Thanks for the great info.

So letting the car connected to the charger all night will not be harmful?
 
Maplewood said:
So letting the car connected to the charger all night will not be harmful?
IMHO, no. The warranty is 100K-miles, 8-years, it will hold at least 70% of new, or it will be replaced. If BMW really thought it would be a bad idea, they'd say so in the owner's manual. They spent years of field tests working on this to make it reliable. That, plus the actual chemistry used in their cells, should tolerate that with no issues.
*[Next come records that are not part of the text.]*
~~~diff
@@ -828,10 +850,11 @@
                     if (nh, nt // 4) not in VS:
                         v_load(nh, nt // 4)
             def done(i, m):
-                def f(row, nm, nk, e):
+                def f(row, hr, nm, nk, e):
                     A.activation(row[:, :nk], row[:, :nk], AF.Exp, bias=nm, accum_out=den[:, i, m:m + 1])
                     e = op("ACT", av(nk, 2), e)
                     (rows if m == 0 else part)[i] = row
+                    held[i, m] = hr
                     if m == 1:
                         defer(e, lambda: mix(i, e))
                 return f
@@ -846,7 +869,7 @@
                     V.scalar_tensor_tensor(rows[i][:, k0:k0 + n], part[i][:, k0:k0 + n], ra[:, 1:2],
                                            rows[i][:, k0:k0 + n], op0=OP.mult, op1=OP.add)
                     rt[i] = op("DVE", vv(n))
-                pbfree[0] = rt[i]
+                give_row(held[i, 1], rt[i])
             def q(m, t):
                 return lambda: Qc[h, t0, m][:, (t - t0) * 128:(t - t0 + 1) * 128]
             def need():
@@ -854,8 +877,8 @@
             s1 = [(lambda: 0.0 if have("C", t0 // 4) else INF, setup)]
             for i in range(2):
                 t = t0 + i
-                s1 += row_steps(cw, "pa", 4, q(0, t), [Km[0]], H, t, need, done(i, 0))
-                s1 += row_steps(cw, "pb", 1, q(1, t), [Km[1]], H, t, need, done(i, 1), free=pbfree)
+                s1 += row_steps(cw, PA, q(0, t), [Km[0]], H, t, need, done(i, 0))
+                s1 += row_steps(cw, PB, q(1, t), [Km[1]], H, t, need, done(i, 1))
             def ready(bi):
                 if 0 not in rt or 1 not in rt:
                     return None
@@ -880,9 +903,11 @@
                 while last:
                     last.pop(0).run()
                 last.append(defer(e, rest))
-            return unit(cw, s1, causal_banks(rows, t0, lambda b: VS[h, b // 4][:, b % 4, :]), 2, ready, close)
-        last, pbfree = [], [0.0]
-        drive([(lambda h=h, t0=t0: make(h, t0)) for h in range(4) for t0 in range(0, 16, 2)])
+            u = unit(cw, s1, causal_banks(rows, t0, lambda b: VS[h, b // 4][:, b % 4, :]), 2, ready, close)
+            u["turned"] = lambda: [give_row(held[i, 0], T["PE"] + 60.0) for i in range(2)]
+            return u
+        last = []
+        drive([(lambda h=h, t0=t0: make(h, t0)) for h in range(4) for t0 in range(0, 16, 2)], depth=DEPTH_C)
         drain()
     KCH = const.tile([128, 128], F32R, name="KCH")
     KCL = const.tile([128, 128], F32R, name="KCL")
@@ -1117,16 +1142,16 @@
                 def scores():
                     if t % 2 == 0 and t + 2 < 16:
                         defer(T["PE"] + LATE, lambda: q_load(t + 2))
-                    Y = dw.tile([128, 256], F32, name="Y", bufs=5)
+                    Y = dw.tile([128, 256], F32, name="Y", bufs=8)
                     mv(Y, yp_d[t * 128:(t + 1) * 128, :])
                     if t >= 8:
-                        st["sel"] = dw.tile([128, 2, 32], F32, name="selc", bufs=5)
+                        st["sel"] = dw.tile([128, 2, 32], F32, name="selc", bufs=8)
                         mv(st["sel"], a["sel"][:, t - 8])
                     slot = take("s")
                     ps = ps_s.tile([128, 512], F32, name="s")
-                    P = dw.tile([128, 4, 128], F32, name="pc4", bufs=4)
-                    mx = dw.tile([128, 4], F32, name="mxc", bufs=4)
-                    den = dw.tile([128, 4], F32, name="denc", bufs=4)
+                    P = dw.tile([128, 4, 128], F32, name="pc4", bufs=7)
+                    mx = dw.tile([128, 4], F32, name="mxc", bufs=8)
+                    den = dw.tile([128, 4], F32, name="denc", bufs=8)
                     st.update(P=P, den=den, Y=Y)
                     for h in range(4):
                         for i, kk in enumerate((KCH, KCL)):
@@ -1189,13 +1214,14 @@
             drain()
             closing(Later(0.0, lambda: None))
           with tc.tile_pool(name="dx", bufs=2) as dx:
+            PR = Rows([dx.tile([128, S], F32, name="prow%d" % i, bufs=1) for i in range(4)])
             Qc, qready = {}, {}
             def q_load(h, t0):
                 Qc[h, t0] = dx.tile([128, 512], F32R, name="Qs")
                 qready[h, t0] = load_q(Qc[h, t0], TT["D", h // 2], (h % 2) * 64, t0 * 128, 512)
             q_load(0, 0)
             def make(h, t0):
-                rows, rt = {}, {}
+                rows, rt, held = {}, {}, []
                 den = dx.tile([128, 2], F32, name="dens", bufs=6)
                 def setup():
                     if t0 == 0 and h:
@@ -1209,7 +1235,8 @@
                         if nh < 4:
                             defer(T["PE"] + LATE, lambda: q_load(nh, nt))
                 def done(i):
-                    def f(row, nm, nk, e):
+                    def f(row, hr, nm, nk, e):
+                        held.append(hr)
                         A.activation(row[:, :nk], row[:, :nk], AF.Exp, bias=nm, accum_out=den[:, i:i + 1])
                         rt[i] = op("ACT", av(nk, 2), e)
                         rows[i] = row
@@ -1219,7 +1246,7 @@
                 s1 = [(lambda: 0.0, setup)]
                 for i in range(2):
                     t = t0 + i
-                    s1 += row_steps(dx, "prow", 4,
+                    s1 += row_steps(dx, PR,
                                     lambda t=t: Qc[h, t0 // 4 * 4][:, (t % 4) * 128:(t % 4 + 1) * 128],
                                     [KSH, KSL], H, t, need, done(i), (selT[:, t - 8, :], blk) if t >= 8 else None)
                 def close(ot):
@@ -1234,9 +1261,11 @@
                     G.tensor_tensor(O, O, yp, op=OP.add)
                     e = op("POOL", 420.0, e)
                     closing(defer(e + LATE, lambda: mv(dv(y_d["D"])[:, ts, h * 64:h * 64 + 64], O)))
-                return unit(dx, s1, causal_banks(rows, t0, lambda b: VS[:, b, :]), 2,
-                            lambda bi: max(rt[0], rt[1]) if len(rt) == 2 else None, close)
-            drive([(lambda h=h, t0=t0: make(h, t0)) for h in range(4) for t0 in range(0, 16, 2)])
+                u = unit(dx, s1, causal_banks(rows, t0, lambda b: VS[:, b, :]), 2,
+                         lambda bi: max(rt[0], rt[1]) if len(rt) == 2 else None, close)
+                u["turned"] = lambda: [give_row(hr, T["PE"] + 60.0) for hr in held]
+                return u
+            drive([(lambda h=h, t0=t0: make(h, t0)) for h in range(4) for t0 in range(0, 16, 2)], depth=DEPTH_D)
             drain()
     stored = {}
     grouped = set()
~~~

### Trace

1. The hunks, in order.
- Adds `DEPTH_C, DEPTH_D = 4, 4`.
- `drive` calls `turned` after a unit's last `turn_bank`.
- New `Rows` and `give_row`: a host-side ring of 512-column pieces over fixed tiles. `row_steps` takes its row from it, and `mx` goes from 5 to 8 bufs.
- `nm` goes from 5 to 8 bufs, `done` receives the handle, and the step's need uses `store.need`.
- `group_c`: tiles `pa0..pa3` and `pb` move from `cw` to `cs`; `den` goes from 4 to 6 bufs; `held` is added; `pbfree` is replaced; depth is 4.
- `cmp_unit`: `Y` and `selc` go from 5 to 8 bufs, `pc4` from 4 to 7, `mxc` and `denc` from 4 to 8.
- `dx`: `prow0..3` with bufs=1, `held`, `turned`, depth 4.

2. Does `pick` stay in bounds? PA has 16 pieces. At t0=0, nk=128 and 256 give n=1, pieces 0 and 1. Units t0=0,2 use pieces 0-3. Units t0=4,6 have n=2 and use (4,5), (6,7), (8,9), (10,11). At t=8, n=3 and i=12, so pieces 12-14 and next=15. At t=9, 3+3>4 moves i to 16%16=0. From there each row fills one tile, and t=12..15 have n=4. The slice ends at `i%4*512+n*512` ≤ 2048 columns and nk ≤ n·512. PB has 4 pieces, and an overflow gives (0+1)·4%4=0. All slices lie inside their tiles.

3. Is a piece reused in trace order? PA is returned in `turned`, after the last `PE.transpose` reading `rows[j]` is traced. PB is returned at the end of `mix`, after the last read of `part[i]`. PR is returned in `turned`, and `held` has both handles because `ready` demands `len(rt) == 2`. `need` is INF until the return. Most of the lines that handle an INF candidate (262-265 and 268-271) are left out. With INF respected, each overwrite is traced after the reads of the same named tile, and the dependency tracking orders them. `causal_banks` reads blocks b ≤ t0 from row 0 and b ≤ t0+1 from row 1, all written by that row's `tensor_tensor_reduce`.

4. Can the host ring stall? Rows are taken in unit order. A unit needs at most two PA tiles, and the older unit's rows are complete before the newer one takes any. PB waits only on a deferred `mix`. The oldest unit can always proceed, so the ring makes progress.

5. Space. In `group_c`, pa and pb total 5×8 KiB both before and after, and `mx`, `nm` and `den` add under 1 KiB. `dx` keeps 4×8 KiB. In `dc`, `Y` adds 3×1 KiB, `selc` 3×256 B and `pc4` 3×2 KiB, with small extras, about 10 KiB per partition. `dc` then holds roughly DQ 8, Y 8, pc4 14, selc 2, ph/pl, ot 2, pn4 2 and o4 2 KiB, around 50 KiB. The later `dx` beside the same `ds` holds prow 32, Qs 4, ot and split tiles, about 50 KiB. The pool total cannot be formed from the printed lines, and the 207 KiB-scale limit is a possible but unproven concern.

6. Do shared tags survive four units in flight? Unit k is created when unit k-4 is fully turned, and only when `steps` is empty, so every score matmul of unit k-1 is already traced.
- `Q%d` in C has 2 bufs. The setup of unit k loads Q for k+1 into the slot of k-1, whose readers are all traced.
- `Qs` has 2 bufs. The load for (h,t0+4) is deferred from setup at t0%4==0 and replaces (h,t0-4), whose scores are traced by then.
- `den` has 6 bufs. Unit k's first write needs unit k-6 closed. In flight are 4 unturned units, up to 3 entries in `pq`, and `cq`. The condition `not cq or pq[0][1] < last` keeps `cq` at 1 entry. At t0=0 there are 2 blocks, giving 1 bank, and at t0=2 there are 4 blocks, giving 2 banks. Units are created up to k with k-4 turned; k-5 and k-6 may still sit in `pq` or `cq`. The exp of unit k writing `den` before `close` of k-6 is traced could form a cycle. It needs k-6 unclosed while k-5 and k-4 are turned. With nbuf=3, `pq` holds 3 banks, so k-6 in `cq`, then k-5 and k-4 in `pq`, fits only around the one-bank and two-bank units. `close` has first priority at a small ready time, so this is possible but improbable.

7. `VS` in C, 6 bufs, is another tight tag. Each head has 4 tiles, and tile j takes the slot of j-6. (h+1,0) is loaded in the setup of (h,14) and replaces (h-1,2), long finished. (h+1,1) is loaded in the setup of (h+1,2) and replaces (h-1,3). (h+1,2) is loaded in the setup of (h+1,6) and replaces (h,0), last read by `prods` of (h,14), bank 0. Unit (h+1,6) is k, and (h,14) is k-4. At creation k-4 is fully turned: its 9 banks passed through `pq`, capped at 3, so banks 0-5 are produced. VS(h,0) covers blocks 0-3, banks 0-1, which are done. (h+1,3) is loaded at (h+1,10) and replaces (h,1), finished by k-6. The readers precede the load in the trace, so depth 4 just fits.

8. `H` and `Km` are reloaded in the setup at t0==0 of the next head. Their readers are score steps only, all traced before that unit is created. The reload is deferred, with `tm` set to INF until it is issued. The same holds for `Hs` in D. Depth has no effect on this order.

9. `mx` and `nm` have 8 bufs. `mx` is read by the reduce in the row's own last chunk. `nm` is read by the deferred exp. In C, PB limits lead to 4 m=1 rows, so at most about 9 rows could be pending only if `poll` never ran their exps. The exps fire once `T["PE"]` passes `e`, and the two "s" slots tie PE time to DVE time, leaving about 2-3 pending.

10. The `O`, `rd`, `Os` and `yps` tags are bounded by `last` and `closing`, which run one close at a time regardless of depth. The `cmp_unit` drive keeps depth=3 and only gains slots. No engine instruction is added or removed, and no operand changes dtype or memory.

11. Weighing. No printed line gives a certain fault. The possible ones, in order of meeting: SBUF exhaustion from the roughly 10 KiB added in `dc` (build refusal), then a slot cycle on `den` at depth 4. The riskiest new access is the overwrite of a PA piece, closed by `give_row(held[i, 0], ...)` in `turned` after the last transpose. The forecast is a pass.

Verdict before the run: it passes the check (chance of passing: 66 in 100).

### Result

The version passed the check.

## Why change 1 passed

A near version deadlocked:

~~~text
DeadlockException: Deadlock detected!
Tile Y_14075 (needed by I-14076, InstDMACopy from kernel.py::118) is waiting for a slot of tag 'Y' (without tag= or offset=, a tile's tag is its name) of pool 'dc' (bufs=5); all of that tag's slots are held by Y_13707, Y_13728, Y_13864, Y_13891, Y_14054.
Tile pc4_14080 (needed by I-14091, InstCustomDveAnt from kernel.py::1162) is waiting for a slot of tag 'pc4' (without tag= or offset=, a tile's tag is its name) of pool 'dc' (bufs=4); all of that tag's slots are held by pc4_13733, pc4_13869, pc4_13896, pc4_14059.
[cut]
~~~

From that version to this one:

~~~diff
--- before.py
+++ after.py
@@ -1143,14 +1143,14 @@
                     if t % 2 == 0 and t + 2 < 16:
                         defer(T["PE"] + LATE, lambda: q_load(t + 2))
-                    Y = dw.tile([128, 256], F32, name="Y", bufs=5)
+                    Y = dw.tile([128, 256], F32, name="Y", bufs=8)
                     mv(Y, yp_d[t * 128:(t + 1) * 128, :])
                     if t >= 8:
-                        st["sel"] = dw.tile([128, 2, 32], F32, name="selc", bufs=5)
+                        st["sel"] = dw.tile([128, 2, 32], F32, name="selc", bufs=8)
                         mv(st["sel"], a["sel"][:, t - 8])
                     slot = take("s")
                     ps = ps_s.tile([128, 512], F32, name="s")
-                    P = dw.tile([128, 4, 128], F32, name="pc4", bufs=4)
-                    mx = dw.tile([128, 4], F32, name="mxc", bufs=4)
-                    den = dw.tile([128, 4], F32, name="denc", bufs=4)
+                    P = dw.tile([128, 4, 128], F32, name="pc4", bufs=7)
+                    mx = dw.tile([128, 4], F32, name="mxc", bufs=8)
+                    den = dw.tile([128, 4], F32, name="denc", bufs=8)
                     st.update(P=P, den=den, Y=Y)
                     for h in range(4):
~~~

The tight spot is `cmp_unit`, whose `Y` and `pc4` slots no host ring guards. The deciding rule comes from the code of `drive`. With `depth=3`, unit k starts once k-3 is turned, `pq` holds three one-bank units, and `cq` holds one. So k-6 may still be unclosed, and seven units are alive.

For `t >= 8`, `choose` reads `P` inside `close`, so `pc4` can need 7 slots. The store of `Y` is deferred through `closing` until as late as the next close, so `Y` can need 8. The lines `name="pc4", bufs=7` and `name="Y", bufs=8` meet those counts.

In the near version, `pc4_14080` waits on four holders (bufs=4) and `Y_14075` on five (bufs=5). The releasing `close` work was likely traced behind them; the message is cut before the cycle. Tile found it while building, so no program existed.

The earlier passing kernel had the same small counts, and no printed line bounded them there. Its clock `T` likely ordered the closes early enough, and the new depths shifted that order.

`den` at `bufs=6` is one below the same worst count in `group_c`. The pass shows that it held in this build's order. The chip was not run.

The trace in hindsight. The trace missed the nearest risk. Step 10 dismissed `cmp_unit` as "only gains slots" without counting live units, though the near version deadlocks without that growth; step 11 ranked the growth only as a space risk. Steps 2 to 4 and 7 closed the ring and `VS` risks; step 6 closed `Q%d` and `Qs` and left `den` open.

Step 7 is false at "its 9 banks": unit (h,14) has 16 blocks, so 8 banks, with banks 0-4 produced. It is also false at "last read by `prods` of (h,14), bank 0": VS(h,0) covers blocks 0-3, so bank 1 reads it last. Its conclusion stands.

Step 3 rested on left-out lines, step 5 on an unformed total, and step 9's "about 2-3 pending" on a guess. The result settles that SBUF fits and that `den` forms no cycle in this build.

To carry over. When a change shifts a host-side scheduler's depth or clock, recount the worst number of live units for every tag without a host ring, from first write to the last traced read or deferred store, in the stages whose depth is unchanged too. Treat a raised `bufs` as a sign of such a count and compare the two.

FWIW, the charger is actually IN the car...all an EVSE is, is a smart on/off switch for the power. The car is the one that determines when it is best to actually apply power or not, and how much it wants at any one time (limited by the max it can use and what the EVSE says it has). It applies power by sending a signal to the EVSE that causes it to close the power switch (usually a contactor, a kind of relay).
 
Maplewood said:
So letting the car connected to the charger all night will not be harmful?
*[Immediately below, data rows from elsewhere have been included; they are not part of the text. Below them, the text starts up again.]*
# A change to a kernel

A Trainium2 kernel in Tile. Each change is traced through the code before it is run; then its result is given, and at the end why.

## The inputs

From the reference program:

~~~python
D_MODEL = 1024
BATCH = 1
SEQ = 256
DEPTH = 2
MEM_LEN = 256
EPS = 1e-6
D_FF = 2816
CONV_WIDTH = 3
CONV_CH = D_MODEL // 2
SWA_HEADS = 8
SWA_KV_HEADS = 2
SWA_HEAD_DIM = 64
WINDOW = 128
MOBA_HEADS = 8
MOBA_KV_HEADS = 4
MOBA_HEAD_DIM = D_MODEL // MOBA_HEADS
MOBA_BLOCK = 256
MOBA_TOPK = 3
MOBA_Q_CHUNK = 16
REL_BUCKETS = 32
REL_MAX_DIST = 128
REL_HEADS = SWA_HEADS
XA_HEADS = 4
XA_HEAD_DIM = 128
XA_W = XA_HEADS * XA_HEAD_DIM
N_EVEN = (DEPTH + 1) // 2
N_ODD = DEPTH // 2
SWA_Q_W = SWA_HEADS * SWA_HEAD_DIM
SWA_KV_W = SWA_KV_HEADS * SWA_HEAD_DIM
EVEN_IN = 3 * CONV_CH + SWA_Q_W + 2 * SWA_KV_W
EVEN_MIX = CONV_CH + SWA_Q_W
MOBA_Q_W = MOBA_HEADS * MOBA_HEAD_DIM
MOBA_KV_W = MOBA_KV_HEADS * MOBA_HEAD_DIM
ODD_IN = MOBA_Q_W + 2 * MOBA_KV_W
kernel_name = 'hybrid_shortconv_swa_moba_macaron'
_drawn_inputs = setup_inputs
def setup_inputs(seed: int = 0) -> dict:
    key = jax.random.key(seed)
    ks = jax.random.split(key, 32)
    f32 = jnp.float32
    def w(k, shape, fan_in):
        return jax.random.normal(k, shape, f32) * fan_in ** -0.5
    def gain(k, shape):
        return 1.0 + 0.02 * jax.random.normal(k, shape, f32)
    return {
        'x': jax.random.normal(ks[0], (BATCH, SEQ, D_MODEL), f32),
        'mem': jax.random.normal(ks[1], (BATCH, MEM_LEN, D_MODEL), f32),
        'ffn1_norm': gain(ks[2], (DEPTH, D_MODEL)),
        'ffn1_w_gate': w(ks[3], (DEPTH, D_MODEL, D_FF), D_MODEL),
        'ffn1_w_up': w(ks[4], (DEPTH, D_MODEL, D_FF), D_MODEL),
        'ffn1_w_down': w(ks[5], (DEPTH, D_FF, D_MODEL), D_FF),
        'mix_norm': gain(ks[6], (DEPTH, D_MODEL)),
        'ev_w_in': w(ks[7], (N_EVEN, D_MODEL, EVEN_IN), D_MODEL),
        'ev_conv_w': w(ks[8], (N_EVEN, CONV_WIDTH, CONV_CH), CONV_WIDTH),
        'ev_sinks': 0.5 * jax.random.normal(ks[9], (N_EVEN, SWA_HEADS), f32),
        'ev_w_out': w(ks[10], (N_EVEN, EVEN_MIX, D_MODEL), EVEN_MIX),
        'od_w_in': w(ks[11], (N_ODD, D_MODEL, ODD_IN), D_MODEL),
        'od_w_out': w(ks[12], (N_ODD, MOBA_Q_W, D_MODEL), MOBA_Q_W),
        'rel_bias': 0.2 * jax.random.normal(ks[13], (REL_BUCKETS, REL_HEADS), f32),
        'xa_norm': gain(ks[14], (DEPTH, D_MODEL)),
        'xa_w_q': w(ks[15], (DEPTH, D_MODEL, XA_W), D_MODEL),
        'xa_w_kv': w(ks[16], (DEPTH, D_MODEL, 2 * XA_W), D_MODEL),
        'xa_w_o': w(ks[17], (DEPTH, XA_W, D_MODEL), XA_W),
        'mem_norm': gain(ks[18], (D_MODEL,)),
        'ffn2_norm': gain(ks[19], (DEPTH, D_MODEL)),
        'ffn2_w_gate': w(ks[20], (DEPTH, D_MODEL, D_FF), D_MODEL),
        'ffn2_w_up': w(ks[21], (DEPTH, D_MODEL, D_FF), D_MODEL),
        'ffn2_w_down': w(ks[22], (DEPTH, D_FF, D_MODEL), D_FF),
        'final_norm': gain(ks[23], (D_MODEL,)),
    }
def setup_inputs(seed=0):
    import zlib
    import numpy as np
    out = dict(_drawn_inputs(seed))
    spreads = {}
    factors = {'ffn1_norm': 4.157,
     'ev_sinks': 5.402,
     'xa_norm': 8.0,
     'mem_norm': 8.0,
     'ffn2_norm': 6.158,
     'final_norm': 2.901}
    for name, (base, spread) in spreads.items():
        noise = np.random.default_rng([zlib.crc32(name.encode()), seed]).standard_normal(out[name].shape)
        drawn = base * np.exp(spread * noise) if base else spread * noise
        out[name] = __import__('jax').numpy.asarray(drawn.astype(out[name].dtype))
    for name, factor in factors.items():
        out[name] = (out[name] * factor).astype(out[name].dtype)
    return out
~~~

Absolutely not, the as other have pointed out the car does not "trickle charge," it shuts off. It seems to only draw from the EVSE if you precondition and that is used to run climate control, or if you pre-condition three hours before leaving to warm up the battery in cold weather for better performance. So you can plug in and leave it plugged in.
 
We bought our i3 BEV and plan to keep it past the battery warranty period. My take is that BMW allocated buffers at high and low charge limits sufficient to ensure that few battery packs would lose more than 30% of capacity during the warranty period and, thus, have to be replaced. But BMW didn't want to make these buffers too large because doing so would reduce already marginal range too much. I don't want our battery pack to lose possibly nearly 30% capacity by the time our battery pack's warranty expires, so I never charge to full unless I will need full range the following day. I try to maintain the charge level of our battery pack between ~20% and ~80% in hopes of decreasing the rate of capacity loss.

Only time will tell how well the i3's battery packs will age.
 
I've only seen a few reports, but those I have, on some of the earliest i3's delivered, have only lost a few percent after two years and in one case, nearly 50K miles, without doing any special on charging.

How the batteries are made (their chemistry), how they are protected with the i3's liquid cooling system, and the logic used to manage them seems to point to really long-term use. My sister has a nearly 14-year old Prius, and LOTS of miles...their batteries are still working fine, and the tech has gotten lots better over those years, and yes, I realize that's not exactly apples to apples comparison.